I am thinking a lot about these temporary between spaces where you kind of are at home but you’re not at home. I feel that planes in particular are spaces that people treat like their homes. It’s also a space where you lose sense of your own responsibility because you’re being looked after. I am interested in this idea of an ‘‘off’’ space where you’re not really in the real world, and in the idea of ‘‘time off’’ as well.

For me, this between space is a comforting space. But at the same time it’s quite precarious and dangerous. I don’t know, I guess these are the reasons why I started using bits of planes, as I was thinking of the strangeness of a between space, that is also very temporary.

Alicia Reymond

Your solo show Underfoot currently on at Fondazione Arnaldo Pomodoro in Milan appears as a continuation of your show Conducting Bodies that took place at Exo Exo in Paris in July 2019 in regards to the proposed scenography, i.e. the construction of a structure resembling a temporary and vernacular accommodation housing the work within these galleries. Stemming from my earlier comment about your interest in the transitory and the precarious, could you speak about your will to build these pseudo-tents.

Rebecca Ackroyd

I wanted to make a structure to house the works I was making, almost as if creating a shelter for them. I suppose I was thinking a lot about temporary or make shift tents and basic forms of protection. I used an existing poly tunnel because I wanted to develop a sense of growth or nurturing in a man made environment and felt like that contradicted the more domestic elements in the show. In a more psychological way, I was interested in how it could become a holding space for different ideas and narratives I was thinking about, almost like somewhere between dream and reality.

Alicia Reymond

We can also see a continuance between Underfoot and Singed Lids in terms of materials (your use of epoxy resin for its translucent quality for example). You also once again cast body parts and seats but you are dealing here with a much more personal and domestic subject.

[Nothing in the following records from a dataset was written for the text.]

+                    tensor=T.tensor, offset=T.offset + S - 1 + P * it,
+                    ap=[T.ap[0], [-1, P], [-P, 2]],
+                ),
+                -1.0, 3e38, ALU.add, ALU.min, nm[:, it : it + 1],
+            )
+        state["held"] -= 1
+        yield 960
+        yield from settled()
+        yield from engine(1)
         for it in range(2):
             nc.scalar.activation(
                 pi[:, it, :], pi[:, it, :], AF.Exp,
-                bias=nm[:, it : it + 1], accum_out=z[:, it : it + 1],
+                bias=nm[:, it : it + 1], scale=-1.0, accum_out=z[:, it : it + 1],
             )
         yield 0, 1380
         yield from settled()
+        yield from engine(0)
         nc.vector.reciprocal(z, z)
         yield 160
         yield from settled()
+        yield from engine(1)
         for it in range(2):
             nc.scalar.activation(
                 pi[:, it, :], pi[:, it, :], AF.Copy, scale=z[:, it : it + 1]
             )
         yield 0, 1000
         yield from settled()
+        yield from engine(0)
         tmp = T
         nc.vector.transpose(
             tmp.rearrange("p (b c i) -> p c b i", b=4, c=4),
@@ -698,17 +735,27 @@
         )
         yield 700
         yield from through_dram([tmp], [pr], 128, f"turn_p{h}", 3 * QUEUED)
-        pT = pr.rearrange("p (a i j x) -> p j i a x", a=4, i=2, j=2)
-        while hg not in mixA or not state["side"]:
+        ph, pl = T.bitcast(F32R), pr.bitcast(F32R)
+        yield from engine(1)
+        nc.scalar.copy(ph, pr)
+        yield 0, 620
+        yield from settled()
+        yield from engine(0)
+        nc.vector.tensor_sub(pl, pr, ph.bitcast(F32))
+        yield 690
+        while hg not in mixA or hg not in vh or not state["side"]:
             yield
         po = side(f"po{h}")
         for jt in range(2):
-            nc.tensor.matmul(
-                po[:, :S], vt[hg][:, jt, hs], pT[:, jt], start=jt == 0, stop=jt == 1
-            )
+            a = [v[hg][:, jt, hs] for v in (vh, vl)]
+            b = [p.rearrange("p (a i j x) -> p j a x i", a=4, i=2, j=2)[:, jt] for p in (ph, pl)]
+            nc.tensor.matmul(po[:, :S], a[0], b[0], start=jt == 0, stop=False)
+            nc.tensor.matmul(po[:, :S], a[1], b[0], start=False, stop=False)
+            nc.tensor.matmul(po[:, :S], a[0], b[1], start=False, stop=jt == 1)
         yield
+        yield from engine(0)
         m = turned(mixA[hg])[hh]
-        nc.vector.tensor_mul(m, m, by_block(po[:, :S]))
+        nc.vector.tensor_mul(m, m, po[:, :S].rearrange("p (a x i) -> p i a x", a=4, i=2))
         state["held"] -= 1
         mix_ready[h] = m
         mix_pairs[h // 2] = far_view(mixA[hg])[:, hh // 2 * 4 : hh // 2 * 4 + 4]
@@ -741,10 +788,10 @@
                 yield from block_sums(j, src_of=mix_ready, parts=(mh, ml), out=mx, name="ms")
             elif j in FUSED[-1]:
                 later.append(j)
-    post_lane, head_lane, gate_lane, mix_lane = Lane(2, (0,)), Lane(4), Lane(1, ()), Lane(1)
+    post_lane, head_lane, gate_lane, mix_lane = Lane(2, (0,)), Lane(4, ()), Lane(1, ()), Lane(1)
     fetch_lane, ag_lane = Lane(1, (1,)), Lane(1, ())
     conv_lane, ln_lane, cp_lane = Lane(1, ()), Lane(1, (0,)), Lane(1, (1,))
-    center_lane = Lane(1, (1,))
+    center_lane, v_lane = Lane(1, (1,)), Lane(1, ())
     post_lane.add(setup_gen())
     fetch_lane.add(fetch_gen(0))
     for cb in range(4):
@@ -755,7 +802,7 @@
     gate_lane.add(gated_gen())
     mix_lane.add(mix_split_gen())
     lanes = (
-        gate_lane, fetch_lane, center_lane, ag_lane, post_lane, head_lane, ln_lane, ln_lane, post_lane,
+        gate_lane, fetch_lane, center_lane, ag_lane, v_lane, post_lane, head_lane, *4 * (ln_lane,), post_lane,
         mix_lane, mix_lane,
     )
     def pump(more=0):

Indeed, you often reference a personal narrative in your work. In a way, I feel that history and personal life melt in your research. Here, you are touching upon the idea of home in relation to personal memories of home, your mum’s. What drew you to deal with domesticity, as well as personal histories in a more obvious yet radical way in this exhibition?

Rebecca Ackroyd

The show was born out of a conversation with my mum when she was telling me about walking through London with bare feet in the sixties.  I kept coming back to the idea of younger generations shedding the ideals of an older generation, especially post WW2. There seemed to be a historical projection that life went from black and white to a more vibrant explosion of colour and energy. 

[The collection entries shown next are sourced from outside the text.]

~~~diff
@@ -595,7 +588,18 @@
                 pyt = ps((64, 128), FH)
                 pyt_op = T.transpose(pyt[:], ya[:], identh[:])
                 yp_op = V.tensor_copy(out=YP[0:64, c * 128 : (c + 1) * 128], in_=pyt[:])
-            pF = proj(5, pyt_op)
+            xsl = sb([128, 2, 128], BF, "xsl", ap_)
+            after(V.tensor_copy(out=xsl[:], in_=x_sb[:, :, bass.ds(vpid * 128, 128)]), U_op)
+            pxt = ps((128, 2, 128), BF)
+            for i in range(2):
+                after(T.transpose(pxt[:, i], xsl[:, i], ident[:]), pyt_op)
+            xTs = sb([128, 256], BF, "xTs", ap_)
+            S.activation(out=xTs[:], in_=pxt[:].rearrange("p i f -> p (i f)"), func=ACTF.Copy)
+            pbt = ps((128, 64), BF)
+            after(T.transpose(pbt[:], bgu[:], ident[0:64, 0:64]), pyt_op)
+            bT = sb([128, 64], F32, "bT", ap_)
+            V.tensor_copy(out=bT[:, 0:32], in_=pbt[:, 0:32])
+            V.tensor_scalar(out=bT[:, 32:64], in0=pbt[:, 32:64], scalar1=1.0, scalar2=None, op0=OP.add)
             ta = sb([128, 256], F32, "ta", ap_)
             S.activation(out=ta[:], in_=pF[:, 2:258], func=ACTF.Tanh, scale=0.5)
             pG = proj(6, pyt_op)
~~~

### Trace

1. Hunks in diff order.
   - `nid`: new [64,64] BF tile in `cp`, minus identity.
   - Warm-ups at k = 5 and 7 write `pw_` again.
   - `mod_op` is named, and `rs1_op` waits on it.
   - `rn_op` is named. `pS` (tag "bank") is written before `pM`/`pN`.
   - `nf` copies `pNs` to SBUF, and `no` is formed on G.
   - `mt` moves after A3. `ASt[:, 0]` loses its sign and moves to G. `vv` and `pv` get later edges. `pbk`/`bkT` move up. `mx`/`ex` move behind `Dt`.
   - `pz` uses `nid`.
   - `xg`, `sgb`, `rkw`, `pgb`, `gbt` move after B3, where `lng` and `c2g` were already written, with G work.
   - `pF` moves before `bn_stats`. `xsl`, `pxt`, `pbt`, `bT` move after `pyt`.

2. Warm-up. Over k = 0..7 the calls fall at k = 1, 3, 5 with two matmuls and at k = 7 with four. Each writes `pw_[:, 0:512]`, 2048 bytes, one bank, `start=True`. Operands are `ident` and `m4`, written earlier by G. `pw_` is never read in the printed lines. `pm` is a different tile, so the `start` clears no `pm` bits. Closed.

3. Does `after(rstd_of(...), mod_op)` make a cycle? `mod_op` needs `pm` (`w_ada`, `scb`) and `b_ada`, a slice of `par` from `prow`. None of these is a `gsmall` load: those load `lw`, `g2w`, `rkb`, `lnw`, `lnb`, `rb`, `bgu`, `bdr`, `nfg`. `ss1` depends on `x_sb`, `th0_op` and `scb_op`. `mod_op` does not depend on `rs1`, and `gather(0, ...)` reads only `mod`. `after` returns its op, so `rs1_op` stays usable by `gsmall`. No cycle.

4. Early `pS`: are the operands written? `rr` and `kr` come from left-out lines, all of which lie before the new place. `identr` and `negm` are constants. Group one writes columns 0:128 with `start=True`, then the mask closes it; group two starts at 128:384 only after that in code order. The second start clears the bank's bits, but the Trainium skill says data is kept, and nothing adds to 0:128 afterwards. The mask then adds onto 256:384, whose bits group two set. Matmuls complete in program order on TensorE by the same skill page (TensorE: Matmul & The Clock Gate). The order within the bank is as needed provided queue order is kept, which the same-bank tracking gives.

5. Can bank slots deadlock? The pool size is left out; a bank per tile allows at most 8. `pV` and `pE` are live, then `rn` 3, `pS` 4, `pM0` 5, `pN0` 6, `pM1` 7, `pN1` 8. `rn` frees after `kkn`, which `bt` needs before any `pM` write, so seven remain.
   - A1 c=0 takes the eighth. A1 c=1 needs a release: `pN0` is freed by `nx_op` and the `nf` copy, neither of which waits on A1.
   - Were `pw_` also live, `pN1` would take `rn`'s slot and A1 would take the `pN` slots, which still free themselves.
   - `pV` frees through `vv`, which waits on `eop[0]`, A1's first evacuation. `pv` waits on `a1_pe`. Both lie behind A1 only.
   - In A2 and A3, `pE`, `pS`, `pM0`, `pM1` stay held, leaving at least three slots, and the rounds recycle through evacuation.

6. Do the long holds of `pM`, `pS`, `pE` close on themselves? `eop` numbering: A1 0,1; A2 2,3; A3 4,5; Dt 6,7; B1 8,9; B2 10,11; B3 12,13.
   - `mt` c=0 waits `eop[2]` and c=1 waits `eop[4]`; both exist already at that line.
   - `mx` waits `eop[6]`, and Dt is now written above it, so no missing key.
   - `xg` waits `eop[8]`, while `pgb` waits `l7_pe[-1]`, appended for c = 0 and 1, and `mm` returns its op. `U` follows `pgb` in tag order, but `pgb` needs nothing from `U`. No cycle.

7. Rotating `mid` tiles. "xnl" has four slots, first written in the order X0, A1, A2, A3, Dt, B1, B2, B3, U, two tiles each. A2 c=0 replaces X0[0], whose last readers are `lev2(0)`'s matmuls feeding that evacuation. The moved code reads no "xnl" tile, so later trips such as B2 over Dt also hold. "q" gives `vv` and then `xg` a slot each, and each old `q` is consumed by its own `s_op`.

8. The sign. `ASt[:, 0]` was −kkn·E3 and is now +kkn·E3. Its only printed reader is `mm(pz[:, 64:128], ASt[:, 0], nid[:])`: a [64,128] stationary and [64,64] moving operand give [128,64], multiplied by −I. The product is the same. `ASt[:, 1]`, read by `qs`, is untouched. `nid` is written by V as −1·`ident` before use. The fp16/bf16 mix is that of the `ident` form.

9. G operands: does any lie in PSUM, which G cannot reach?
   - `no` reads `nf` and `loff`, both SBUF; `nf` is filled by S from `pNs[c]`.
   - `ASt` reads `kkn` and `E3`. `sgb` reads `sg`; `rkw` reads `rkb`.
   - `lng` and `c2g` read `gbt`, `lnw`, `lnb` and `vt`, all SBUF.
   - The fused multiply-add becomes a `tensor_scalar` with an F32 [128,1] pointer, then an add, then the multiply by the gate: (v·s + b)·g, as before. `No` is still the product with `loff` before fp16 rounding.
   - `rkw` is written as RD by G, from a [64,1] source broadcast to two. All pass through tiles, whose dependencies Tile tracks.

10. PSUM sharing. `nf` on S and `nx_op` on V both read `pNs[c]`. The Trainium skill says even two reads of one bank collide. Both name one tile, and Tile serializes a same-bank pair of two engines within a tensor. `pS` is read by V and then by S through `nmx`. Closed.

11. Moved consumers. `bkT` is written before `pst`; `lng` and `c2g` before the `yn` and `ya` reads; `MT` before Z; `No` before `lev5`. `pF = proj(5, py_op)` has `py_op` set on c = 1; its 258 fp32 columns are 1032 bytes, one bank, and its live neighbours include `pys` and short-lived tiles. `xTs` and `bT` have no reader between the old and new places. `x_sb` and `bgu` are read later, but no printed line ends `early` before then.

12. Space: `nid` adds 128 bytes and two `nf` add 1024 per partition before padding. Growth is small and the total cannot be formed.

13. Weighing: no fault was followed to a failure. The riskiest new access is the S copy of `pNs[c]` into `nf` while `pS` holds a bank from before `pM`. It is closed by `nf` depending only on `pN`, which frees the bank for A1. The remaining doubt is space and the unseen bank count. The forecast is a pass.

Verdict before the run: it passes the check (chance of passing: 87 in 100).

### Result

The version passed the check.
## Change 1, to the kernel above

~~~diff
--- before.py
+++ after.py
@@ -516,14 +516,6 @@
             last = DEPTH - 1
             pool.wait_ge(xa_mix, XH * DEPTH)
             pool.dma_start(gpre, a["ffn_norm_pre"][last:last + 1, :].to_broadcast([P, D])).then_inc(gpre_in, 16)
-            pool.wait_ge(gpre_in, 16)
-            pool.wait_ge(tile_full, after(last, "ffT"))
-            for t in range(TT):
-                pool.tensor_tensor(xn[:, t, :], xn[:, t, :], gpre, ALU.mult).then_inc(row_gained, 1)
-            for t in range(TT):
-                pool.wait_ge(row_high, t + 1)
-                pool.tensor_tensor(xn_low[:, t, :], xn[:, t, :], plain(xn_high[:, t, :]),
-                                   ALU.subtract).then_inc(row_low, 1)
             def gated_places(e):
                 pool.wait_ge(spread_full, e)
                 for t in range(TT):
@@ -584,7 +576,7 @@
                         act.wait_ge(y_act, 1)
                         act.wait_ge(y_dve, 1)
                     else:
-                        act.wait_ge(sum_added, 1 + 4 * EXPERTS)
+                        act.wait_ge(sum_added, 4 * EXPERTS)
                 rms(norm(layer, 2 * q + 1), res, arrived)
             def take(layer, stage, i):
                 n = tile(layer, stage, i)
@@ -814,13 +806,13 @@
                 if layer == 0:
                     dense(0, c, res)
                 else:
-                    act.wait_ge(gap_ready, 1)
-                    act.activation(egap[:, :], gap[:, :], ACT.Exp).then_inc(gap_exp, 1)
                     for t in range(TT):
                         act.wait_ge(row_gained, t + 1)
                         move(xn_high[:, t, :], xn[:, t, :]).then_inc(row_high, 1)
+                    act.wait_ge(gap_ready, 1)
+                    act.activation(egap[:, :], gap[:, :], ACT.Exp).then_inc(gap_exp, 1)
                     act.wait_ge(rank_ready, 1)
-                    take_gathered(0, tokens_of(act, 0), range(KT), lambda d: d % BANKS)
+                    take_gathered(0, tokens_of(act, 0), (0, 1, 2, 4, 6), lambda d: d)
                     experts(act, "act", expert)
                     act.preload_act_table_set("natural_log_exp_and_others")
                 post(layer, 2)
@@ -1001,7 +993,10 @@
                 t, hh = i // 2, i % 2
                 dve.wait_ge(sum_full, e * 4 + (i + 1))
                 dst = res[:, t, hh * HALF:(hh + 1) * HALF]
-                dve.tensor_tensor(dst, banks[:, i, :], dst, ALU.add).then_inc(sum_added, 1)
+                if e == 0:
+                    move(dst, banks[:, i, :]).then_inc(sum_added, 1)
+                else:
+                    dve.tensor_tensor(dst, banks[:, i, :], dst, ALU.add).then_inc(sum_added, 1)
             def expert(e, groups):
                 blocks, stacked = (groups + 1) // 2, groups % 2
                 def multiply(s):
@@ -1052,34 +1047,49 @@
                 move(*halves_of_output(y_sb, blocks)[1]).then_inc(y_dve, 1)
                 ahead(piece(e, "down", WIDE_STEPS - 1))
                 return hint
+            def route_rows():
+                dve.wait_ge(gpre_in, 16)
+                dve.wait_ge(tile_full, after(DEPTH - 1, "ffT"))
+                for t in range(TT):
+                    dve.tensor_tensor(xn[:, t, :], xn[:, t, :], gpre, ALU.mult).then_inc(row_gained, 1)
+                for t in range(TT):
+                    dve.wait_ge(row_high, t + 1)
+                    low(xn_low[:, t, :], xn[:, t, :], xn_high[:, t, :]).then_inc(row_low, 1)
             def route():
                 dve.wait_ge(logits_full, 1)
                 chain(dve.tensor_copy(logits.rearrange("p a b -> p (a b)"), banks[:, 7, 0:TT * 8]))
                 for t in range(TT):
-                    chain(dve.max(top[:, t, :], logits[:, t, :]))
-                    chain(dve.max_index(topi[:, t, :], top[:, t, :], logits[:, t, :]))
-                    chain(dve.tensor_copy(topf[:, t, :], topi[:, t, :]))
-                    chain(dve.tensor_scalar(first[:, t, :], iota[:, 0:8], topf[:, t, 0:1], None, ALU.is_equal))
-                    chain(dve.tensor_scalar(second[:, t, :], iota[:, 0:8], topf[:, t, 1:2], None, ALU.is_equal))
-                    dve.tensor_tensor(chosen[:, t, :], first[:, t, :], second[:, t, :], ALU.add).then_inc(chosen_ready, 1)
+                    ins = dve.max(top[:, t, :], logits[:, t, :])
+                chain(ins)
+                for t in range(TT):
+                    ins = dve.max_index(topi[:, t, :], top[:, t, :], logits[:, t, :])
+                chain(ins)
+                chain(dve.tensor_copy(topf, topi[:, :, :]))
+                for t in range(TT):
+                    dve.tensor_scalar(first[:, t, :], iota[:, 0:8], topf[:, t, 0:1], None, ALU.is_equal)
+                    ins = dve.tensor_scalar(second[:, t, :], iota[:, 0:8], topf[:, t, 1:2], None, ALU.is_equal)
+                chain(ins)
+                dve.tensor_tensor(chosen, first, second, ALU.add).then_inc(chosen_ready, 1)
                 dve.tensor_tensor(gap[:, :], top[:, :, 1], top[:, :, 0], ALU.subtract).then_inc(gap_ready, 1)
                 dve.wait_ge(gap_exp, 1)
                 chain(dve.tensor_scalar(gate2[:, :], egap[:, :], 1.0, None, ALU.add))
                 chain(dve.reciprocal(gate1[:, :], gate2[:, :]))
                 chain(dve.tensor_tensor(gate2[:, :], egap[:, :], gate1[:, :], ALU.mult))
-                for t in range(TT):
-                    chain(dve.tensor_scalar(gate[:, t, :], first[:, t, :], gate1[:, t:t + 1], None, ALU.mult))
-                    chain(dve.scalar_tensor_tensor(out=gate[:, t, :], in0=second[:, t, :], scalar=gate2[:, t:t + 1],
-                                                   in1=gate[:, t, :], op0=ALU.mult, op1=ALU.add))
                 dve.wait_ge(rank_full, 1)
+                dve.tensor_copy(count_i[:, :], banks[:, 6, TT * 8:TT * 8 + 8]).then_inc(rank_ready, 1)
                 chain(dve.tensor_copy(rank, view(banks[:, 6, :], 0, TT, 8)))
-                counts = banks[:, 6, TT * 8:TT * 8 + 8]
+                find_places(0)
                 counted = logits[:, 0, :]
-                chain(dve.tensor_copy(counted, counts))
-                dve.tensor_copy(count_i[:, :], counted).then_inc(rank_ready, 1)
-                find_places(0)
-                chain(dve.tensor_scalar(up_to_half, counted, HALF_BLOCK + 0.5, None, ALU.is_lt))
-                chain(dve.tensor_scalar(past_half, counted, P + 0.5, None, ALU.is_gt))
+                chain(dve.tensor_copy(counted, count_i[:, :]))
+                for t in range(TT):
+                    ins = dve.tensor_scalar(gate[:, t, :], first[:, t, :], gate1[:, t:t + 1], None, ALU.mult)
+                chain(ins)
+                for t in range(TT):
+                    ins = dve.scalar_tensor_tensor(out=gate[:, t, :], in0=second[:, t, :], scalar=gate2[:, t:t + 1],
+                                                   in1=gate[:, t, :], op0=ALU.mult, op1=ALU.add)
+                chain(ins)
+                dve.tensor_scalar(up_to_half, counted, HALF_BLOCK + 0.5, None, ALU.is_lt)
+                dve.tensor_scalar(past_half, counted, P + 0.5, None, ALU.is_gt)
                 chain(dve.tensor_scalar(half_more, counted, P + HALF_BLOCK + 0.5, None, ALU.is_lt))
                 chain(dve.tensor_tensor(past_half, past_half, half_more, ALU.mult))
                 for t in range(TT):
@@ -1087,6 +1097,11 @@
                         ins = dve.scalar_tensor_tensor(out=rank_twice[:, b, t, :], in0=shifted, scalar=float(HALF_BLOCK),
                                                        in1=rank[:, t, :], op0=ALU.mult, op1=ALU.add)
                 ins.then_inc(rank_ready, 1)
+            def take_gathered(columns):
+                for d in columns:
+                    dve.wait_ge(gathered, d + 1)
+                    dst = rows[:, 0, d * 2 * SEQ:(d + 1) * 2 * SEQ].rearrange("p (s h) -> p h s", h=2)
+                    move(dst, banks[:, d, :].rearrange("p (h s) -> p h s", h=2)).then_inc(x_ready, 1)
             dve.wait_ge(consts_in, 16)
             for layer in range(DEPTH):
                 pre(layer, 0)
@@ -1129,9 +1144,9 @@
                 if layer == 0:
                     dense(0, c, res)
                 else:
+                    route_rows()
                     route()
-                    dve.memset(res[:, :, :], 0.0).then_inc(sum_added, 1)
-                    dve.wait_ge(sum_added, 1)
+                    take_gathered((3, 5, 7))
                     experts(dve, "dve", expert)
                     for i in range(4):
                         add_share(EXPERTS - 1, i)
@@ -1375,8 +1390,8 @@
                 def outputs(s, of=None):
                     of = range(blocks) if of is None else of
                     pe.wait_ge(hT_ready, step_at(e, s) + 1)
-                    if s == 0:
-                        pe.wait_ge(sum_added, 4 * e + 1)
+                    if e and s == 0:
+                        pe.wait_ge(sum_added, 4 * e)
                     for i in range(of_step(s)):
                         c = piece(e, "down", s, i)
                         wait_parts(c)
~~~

I wanted to explore how nostalgia might tinge the reality of these times in a more optimistic or romanticised way and how, more generally, history can become skewed in a way that is disjointed from the actual experience of living through the time, particularly these important moments in cultural change.

Alicia Reymond

I particularly enjoy how you address the idea of lineage, intergenerational female experiences, as well as the listening to individuals (lost) stories. Could you expand on that?

Rebecca Ackroyd

For the show I cast body parts of my mum, dad, sister and niece, which felt a bit like capturing a particular moment in a body and freezing it before it grows or changes and eventually disappears. I wanted to relate to the idea of nostalgia and longing for another time and I started recording conversations with my mum about her experiences growing up, which I eventually used as the text to accompany the show.  Through our conversations I lifted certain sentences or paragraphs and then pasted them in no particular order and unrelated to the chronology. I wasn’t interested in creating a linear narrative with a beginning, middle and end.

Memories are in themselves fragments of a bigger picture, individually they give a window into a particular time in a person's life without having to know the rest of their history.  I wanted to use the conversations with my mum as a way into different periods of time in the twentieth century, to use her almost like a portal into a world I don’t know.